We study an uplink multiuser multiple-input multiple-output (MU-MIMO) system with one-bit analog-to-digital converters (ADCs). For such system, a supervised-learning (SL) detector has been recently proposed by modeling a non-linear end-to-end system function into a parameterized Bernoulli-like model. Despite its attractive performance, the SL detector requires a large amount of labeled data (i.e., pilot signals) to estimate the parameters of the underlying model accurately. This is because the amount of the parameters grows exponentially with the number of users. To overcome this drawback, we propose a semi-supervised learning (SSL) detector where both pilot signals (i.e., labeled data) and some part of data signals (i.e., unlabeled data) are used to estimate the parameters via expectation-maximization (EM) algorithm. Via simulation results, we demonstrate that the proposed SSL detector can achieve the performance of the existing SL detector with significantly lower pilot-overhead.

Index Terms:

Massive MIMO, one-bit ADC, MIMO detection, Machine Learning, Semi-Supervised Learning, EM Algorithm

I Introduction

Massive multiple-input multiple-output (MIMO) is a promising technology for beyond 5G cellular systems where a large number of antennas at the BS is used to improve the capacity and energy-efficiency [1]. In contrast, it can cause the hardware cost and the radio-frequency (RF) circuit power consumption to increase significantly [2]. Especially, a high-resolution analog-to-digital converter (ADC) is the major problem as the power consumption of an ADC increases exponentially with the number of quantization bits and linearly with the baseband bandwidth[3]. To overcome this challenge, the use of low-resolution ADCs (e.g., 1 $\sim$ 3 bits) for massive MIMO systems has received increasing attention over the past years. The one-bit ADC is particularly attractive as there is no need for an automatic gain controller, which reduces the hardware complexity significantly[4]. In this case, simple zero-threshold comparators quantize the in-phase and quadrature components of the continuous-valued received signals separately. Although low-resolution ADCs provides the advantages, it gives rise to numerous technical challenges in channel estimation and MIMO detections.
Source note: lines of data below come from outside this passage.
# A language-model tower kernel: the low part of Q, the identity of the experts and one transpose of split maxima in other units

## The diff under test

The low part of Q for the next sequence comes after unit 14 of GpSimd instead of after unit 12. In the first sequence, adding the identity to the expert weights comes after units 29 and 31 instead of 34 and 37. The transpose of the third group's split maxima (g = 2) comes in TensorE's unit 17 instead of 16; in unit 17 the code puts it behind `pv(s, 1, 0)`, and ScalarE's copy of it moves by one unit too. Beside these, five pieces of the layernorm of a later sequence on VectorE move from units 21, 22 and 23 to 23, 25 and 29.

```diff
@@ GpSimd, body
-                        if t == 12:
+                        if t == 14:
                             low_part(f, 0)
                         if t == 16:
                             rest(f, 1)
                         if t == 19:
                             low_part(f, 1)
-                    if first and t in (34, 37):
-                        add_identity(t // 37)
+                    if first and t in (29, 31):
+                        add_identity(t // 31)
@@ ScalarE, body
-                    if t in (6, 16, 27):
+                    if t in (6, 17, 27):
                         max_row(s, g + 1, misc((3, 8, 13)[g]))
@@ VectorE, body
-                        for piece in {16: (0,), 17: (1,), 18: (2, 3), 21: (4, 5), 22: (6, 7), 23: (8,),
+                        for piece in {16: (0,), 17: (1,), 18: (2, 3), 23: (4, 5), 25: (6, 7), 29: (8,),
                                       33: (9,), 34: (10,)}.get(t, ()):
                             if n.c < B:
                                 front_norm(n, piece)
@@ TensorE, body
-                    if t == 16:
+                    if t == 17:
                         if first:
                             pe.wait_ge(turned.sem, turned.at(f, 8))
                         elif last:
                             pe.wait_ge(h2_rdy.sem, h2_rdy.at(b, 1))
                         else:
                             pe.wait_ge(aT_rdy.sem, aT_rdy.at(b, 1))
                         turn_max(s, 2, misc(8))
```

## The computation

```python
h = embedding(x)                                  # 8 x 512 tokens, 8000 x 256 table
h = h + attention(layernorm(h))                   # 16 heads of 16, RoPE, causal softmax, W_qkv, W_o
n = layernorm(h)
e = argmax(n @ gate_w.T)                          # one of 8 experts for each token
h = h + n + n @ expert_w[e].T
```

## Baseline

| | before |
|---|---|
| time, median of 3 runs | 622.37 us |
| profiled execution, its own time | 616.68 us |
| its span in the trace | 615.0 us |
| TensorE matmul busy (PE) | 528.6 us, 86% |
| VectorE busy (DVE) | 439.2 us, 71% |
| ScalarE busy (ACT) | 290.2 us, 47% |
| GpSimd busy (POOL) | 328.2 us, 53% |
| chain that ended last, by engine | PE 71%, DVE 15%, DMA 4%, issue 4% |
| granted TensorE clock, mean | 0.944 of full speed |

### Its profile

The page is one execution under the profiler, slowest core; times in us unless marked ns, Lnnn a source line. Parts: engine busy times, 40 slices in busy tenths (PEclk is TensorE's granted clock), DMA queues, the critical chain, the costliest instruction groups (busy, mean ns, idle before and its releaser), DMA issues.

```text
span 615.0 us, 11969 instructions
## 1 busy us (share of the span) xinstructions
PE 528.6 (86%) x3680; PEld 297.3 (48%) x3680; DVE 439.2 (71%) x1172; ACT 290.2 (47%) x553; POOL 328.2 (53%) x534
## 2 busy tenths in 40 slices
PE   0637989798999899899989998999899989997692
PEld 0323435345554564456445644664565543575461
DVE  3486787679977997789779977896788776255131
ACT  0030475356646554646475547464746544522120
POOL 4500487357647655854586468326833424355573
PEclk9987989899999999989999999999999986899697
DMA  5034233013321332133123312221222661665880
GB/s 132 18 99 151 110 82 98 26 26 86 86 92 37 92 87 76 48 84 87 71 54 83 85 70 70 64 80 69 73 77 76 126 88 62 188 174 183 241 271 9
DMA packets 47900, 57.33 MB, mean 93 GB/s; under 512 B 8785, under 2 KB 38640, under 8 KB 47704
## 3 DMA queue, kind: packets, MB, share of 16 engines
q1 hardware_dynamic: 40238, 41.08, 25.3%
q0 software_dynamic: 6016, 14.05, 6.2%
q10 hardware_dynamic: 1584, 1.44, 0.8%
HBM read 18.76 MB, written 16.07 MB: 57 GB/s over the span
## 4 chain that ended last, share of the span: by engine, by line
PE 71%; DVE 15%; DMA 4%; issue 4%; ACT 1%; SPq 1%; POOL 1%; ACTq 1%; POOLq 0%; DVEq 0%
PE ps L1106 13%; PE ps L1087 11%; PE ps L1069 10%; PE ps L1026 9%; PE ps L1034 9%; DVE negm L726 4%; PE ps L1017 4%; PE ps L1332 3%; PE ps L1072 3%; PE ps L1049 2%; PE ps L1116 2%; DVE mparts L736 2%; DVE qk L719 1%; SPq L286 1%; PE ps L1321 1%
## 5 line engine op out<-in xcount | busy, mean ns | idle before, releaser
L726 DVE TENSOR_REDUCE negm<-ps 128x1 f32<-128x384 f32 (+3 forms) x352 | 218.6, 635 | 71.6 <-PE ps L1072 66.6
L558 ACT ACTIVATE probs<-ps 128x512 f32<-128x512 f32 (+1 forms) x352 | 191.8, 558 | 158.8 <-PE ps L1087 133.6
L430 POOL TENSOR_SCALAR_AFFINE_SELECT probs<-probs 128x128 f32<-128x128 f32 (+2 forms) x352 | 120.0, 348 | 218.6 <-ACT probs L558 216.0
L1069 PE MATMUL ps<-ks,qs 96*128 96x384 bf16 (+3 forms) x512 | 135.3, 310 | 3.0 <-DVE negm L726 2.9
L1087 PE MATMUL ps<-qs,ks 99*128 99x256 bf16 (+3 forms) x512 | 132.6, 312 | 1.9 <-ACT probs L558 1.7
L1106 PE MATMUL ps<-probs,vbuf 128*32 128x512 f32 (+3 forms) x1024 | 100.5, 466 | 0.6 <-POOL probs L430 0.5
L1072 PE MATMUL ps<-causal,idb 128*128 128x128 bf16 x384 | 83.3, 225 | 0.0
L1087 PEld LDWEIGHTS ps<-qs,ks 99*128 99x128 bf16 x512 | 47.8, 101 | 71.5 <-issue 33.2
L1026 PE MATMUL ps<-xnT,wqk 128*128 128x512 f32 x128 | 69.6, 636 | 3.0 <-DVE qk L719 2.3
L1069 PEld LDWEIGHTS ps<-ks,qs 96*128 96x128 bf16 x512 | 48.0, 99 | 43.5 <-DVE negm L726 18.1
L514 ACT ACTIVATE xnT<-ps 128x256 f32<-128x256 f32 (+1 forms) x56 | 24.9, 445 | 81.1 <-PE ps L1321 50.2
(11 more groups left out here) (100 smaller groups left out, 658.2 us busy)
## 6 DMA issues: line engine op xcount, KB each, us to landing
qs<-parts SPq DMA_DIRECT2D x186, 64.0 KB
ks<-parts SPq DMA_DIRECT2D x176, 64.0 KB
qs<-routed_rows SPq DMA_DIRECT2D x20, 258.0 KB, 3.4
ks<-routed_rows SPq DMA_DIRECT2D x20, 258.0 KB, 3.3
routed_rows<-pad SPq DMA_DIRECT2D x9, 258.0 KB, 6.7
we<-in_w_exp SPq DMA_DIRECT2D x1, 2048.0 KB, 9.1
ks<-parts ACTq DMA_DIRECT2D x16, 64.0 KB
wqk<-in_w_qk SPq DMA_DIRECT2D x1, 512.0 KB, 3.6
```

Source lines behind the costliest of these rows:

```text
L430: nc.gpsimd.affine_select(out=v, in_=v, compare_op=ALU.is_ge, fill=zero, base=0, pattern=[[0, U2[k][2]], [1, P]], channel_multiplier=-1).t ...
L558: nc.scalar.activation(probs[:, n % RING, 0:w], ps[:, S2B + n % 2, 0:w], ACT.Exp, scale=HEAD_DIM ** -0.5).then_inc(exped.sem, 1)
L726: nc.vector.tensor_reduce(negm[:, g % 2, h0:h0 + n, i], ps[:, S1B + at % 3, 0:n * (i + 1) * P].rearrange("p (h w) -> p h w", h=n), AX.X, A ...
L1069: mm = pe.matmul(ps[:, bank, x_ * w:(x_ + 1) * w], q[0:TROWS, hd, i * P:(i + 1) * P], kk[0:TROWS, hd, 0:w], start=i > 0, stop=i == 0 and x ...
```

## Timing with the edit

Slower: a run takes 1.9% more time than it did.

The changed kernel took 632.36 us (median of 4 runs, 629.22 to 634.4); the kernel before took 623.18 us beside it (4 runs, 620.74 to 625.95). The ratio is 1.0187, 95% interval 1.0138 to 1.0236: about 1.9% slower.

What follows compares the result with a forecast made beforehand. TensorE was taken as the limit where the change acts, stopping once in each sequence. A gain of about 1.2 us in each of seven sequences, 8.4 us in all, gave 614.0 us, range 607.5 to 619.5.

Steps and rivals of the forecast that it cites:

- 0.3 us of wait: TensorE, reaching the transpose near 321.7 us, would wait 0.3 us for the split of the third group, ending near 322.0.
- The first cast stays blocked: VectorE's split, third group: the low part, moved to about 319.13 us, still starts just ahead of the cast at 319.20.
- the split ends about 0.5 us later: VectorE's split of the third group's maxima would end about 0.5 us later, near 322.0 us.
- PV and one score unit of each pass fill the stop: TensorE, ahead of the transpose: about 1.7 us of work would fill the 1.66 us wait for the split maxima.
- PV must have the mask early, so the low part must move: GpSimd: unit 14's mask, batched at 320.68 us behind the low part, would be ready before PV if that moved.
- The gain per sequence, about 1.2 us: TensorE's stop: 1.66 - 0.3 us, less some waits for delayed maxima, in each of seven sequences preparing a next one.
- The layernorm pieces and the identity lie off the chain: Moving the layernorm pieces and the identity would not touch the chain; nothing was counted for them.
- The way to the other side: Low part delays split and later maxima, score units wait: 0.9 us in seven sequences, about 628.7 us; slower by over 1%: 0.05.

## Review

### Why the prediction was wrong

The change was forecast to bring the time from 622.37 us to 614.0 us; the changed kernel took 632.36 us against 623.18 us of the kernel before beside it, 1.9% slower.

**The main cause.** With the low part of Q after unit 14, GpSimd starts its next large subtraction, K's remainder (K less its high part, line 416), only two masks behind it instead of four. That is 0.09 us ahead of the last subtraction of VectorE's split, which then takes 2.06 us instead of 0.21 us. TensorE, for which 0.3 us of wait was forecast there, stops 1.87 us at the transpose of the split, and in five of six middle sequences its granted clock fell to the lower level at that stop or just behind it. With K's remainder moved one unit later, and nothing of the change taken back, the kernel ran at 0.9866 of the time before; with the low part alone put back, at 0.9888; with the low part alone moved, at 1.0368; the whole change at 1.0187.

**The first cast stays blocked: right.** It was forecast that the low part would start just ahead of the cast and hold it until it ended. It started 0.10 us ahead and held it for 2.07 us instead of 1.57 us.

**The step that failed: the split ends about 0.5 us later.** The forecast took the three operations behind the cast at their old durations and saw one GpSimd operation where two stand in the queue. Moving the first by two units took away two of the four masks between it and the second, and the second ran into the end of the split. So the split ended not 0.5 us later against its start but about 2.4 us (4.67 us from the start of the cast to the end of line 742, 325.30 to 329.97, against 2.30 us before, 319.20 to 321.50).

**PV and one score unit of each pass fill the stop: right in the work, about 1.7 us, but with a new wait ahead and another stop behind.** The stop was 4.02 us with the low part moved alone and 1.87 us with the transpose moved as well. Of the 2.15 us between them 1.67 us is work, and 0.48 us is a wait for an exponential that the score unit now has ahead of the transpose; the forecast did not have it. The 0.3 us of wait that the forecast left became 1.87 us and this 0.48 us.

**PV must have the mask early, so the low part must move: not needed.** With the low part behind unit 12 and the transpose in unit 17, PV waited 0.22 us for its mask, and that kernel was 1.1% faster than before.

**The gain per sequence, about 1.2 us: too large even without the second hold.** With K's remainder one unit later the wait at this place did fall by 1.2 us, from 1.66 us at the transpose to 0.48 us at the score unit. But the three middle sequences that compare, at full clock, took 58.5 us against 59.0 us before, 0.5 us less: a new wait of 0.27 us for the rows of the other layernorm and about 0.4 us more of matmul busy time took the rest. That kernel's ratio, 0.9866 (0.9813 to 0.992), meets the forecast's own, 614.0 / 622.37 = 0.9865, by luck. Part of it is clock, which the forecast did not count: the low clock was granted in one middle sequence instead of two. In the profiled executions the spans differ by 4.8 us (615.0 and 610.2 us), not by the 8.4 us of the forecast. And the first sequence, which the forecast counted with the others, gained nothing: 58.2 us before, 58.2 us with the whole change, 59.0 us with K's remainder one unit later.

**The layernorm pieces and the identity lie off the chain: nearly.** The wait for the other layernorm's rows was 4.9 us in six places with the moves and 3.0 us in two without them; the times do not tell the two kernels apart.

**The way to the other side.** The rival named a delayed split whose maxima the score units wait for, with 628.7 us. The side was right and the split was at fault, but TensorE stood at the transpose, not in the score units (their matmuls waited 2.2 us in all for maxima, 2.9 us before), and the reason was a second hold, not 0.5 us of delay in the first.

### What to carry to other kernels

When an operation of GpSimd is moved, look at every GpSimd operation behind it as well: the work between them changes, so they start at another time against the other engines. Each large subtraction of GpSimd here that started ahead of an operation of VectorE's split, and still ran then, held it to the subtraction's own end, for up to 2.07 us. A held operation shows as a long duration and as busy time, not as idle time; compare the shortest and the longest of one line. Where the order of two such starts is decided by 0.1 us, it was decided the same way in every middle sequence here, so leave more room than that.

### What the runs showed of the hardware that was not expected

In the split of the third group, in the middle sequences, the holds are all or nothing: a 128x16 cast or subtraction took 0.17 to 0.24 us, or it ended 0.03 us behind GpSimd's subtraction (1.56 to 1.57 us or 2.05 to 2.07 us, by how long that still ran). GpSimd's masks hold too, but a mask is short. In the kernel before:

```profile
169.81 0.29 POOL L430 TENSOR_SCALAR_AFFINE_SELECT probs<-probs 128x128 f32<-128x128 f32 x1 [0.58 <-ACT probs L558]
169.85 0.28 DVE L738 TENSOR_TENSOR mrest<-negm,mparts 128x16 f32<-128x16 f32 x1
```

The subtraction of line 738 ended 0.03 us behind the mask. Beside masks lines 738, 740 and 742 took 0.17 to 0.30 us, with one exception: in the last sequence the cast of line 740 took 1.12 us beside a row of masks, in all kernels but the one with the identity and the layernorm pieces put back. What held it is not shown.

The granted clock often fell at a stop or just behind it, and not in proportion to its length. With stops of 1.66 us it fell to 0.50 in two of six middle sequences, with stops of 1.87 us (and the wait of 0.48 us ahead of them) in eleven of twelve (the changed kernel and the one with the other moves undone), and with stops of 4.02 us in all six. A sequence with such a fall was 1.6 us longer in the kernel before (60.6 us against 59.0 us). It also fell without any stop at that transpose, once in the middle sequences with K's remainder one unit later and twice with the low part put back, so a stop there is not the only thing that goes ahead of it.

For uplink MU-MIMO systems with one-bit ADCs, numerous channel estimation methods were developed as least-square (LS) based method [5], maximum likelihood (ML) method[6], zero-forcing (ZF) type method [6] and Bussgang decomposition based method [7]. Also, regarding MIMO detections, the optimal ML detection was developed in [6], and the low complexity methods were presented in [8, 9]. Inspired by coding theory, the MIMO detection problems have been reconstructed as an equivalent coding problem [10]. Using the resulting model, a weighted minimum distance (wMD) decoding (i.e., an alternative expression of the ML detector) was presented. Very recently, supervised-learning (SL) detectors were proposed in [11, 12, 13] for the considered communication system with one-bit quantized signals. Especially, in our prior work [12], we proposed the generative model, called Bernoulli-like model, by considering the traits of one-bit quantized signals. Despite its attractive performance, the SL detector in [12] requires a large amount of pilot overhead to estimate the model parameters accurately. Thus, it is necessary to reduce a pilot overhead so that the SL detector will be used in practical systems.

In this paper, we study an uplink MU-MIMO system with one-bit ADCs where $K$ users with single-transmit antenna communicate with one BS with $N_{\rm r}$ receive antennas. Also, it is assumed that the BS is not aware of a channel state information (CSI) as in practical communication systems, and needs to estimate it using pilot signals during training phase (see Fig. 1). A block-fading channel is assumed in which the channel is static during the coherence time $T_{c}$ and changes independently in block-to-block. We assign the first $T_{t}<T_{c}$ time slots to the channel training phase and the remaining $T_{d}=T_{c}-T_{t}$ time slots are dedicated to the data transmission phase as shown in Fig. 1. Inspired by semi-supervised learning[14], for such system, we propose a semi-supervised learning (SSL) detector which can significantly reduce the pilot-overhead of the existing SL detector in [12]. The main idea of the proposed SSL detector is that it uses both pilot signals (i.e., labeled data) and some part of data signals (i.e., unlabeled) data to estimate the parameters of the underlying Bernoulli-like model via an efficient expectation-maximization (EM) algorithm. Via simulation results, we demonstrate that the proposed SSL detector can achieve the same performance of the SL detector with a significantly reduced pilot-overhead (e.g., $50\%$ overhead reduction).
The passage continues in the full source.